- Awards: Fellow of the Institution of Professional Engineers New Zealand

Academic background
- Alma mater: University of Nottingham
- Thesis: The development of a sand wave (1991);

Academic work
- Institutions: University of Otago

= Sarah Wakes =

English New Zealand engineer and academic

Sarah Jane Wakes is an English-born New Zealand applied mathematician and engineer, and is a full professor at the University of Otago. She is the first woman to be head of the Department of Mathematics and Statistics at the university.

==Academic career==

Wakes was born in England. Wakes completed a PhD titled The development of a sand wave at the University of Nottingham in 1991. Wakes was a chartered engineer and marine engineer in the UK, and through the UK Institute of Marine Engineering, Science and Technology is also a chartered engineer in New Zealand. Wakes joined the University of Otago in 2002, initially in the design department, then in applied sciences. Wakes has also been the director of the university's Clothing and Textile Sciences programme. In 2021 Wakes was appointed as the head of the Department of Mathematics and Statistics. She was the first woman to lead the department in the university's 150-year history. Wakes was appointed a full professor in 2024, and as of 2024 is a member of the university Senate.

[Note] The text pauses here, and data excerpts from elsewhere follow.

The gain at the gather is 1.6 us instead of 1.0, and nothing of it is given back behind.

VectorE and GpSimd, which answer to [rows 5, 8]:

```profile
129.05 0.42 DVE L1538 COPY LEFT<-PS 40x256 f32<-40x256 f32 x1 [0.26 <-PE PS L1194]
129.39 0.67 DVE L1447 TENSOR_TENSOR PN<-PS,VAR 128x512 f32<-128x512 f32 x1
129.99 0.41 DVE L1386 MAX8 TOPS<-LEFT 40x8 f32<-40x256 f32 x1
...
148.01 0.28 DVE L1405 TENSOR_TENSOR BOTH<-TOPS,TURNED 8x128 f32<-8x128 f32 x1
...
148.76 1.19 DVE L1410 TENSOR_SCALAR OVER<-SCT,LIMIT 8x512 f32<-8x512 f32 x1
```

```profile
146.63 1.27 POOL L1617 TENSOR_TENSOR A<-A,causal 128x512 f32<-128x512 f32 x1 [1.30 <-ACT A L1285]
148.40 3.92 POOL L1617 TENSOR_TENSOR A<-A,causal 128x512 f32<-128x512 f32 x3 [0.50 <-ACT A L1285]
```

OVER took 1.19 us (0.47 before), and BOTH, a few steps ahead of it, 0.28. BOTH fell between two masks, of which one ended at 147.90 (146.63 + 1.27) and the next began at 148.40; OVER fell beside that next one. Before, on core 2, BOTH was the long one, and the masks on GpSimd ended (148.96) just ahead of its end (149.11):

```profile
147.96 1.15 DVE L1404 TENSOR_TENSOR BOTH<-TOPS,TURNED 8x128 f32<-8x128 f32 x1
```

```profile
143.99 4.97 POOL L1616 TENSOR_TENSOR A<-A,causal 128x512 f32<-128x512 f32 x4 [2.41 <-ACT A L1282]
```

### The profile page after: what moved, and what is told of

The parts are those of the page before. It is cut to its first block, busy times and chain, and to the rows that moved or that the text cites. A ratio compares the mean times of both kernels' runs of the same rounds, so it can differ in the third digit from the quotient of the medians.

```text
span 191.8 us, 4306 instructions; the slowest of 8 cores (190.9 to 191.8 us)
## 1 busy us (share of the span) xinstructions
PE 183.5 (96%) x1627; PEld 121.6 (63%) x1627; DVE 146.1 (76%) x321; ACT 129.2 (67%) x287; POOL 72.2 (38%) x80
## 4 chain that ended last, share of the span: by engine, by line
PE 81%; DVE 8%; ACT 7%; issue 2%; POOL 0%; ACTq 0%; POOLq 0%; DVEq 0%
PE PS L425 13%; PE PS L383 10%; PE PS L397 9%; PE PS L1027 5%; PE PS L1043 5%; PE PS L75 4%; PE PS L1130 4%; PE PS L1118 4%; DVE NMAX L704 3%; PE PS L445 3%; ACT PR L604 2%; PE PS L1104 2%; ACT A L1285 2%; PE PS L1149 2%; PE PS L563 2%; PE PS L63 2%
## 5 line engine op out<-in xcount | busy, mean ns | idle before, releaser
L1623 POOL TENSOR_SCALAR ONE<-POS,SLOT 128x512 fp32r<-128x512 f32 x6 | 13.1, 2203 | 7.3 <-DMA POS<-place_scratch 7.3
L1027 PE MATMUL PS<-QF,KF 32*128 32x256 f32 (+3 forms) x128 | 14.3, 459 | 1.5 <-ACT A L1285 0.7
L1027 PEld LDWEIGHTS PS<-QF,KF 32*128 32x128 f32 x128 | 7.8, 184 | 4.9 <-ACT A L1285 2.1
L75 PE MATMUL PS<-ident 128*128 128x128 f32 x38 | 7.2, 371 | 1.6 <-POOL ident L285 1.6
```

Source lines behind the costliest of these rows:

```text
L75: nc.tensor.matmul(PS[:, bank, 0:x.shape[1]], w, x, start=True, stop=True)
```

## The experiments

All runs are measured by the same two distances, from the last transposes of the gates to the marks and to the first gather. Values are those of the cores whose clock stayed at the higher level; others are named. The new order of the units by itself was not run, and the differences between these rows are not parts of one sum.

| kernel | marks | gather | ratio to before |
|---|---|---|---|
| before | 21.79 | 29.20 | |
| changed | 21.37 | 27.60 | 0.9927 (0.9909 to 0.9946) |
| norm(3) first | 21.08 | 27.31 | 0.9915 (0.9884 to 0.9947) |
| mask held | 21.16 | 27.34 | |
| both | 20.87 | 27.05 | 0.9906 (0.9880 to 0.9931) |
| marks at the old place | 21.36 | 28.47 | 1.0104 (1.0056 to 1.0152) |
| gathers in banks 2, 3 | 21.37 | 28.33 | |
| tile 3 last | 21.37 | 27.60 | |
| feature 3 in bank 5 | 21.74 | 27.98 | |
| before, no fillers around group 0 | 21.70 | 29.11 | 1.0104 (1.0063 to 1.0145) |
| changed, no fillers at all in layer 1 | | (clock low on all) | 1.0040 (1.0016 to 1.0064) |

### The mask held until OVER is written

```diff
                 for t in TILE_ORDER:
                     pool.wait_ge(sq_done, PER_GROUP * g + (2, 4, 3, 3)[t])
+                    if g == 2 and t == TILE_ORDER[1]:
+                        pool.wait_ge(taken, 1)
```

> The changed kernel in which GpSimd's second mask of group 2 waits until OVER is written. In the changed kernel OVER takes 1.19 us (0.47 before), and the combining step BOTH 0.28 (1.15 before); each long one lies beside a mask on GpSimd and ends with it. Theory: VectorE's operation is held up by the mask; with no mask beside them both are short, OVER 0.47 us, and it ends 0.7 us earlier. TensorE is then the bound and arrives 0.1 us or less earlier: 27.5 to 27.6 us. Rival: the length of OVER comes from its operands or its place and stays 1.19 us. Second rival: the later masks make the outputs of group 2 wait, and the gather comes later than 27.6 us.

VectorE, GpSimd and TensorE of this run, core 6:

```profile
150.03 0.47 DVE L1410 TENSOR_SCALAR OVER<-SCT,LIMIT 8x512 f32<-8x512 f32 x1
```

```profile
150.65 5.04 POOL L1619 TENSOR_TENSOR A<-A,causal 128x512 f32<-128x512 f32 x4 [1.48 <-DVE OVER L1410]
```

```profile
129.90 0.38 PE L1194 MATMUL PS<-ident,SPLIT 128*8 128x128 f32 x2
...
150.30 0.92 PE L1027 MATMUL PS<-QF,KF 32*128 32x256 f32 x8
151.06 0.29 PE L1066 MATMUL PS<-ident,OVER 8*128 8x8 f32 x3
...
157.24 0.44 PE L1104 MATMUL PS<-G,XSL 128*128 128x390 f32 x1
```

Wakes is considered an expert on computational fluid dynamics, and has researched coastal management, engineering design and wind flow over geomorphology such as dunes. She is also interested in sedimentation effects. Wakes is part of a Plant & Food Research-led MBIE-funded project researching design of aquaculture structures for the open ocean. She also works on the sustainability of materials.

In 2022 Wakes was elected as a Fellow of Engineering New Zealand, in recognition of her contribution to engineering education.